Dataset entries =>

----------

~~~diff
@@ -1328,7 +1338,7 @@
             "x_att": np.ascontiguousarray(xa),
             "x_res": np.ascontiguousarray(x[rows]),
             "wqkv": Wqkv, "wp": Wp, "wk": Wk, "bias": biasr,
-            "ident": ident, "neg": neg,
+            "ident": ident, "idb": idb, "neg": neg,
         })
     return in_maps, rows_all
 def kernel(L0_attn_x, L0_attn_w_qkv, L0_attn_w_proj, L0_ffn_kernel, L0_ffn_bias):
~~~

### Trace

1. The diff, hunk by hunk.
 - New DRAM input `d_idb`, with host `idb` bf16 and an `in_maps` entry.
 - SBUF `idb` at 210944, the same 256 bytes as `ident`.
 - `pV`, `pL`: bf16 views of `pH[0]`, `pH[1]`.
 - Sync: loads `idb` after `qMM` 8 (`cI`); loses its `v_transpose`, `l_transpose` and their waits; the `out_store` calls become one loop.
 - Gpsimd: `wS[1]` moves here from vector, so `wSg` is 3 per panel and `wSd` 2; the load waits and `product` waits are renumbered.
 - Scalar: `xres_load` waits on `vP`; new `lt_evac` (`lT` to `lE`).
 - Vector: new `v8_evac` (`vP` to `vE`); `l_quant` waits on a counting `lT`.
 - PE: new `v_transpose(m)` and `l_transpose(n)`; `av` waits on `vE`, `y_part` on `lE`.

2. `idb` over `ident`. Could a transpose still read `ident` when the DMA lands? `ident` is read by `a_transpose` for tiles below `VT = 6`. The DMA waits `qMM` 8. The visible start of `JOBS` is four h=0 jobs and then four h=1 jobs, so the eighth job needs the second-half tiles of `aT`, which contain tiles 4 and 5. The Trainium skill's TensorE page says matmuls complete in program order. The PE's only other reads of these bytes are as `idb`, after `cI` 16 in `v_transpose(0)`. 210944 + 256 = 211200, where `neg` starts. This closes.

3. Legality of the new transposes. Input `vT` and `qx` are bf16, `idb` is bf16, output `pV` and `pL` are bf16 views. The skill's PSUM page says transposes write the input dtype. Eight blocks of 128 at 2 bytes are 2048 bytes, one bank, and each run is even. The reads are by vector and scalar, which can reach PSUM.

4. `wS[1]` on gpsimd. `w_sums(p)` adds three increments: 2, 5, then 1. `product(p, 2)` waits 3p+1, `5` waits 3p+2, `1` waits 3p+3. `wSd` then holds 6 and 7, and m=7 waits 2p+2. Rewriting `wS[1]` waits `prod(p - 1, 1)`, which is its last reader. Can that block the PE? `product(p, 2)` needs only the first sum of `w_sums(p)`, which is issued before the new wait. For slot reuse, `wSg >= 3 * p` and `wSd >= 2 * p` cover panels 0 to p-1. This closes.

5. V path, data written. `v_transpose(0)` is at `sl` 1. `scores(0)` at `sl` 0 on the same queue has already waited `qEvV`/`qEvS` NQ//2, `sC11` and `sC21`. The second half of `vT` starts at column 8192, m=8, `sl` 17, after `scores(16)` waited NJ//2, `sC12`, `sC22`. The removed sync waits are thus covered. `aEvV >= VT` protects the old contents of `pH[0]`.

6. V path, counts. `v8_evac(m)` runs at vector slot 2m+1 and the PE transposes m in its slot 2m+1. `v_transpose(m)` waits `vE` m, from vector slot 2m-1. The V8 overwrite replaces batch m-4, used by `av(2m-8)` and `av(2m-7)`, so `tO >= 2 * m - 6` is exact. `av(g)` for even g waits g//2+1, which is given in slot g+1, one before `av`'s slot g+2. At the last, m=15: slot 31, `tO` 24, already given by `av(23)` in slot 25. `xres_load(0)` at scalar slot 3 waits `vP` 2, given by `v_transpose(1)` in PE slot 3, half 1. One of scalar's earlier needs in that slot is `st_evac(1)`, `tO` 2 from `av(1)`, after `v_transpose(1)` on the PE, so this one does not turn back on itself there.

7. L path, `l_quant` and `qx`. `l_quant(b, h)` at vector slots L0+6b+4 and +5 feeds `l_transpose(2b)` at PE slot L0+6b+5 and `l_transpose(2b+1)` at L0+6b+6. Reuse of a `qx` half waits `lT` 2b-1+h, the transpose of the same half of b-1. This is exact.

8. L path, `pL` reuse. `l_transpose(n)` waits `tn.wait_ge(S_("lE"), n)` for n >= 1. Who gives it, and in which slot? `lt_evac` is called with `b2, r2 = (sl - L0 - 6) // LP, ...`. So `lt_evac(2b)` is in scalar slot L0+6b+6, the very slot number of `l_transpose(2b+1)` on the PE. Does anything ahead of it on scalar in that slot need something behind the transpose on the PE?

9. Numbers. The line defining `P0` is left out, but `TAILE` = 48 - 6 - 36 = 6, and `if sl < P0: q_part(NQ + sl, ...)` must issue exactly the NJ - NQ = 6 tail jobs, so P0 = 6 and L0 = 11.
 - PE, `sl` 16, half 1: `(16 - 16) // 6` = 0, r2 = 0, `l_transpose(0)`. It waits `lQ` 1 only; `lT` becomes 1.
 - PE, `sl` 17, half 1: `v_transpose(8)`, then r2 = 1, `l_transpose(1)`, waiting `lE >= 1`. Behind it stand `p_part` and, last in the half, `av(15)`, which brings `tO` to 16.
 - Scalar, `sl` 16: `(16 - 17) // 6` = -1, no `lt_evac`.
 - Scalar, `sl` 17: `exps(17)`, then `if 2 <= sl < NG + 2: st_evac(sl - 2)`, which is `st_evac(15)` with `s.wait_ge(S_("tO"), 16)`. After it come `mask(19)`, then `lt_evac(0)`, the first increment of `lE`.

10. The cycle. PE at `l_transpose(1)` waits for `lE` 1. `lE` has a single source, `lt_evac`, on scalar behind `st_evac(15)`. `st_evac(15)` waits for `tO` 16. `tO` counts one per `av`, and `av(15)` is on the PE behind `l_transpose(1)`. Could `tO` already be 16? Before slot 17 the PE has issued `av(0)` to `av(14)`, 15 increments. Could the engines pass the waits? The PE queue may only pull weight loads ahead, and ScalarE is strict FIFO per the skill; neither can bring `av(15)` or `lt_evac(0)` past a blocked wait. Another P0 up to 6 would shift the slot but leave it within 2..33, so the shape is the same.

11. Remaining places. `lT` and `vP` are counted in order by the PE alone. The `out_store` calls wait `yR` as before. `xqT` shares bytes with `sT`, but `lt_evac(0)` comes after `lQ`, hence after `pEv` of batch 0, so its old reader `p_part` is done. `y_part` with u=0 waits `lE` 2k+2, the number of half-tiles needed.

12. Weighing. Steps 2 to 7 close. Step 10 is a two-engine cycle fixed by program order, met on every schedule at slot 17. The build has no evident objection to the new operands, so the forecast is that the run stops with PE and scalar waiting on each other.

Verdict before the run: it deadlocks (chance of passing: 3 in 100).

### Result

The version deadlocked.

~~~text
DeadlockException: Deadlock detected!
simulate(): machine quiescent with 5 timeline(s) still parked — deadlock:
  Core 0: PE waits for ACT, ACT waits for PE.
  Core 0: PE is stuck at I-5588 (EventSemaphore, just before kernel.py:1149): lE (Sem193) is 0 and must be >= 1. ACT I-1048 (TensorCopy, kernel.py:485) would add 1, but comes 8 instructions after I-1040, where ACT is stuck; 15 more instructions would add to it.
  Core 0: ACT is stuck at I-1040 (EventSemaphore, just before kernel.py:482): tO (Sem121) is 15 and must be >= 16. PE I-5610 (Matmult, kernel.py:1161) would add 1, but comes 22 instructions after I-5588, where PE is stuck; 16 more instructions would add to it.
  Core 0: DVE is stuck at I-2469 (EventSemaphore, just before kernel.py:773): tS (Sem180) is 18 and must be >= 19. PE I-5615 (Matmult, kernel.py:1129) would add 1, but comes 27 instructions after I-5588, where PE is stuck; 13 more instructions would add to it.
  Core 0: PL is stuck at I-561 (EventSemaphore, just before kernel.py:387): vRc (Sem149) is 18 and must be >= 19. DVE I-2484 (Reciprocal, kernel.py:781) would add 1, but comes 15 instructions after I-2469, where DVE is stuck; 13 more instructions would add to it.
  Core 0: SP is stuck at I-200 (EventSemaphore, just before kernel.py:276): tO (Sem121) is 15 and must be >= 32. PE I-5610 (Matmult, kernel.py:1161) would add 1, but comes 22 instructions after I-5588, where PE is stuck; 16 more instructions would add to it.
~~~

----------

Action item =>
Write out every line in the data that holds the string "calls".

Output below =>
 - Sync: loads `idb` after `qMM` 8 (`cI`); loses its `v_transpose`, `l_transpose` and their waits; the `out_store` calls become one loop.
11. Remaining places. `lT` and `vP` are counted in order by the PE alone. The `out_store` calls wait `yR` as before. `xqT` shares bytes with `sT`, but `lt_evac(0)` comes after `lQ`, hence after `pEv` of batch 0, so its old reader `p_part` is done. `y_part` with u=0 waits `lE` 2k+2, the number of half-tiles needed.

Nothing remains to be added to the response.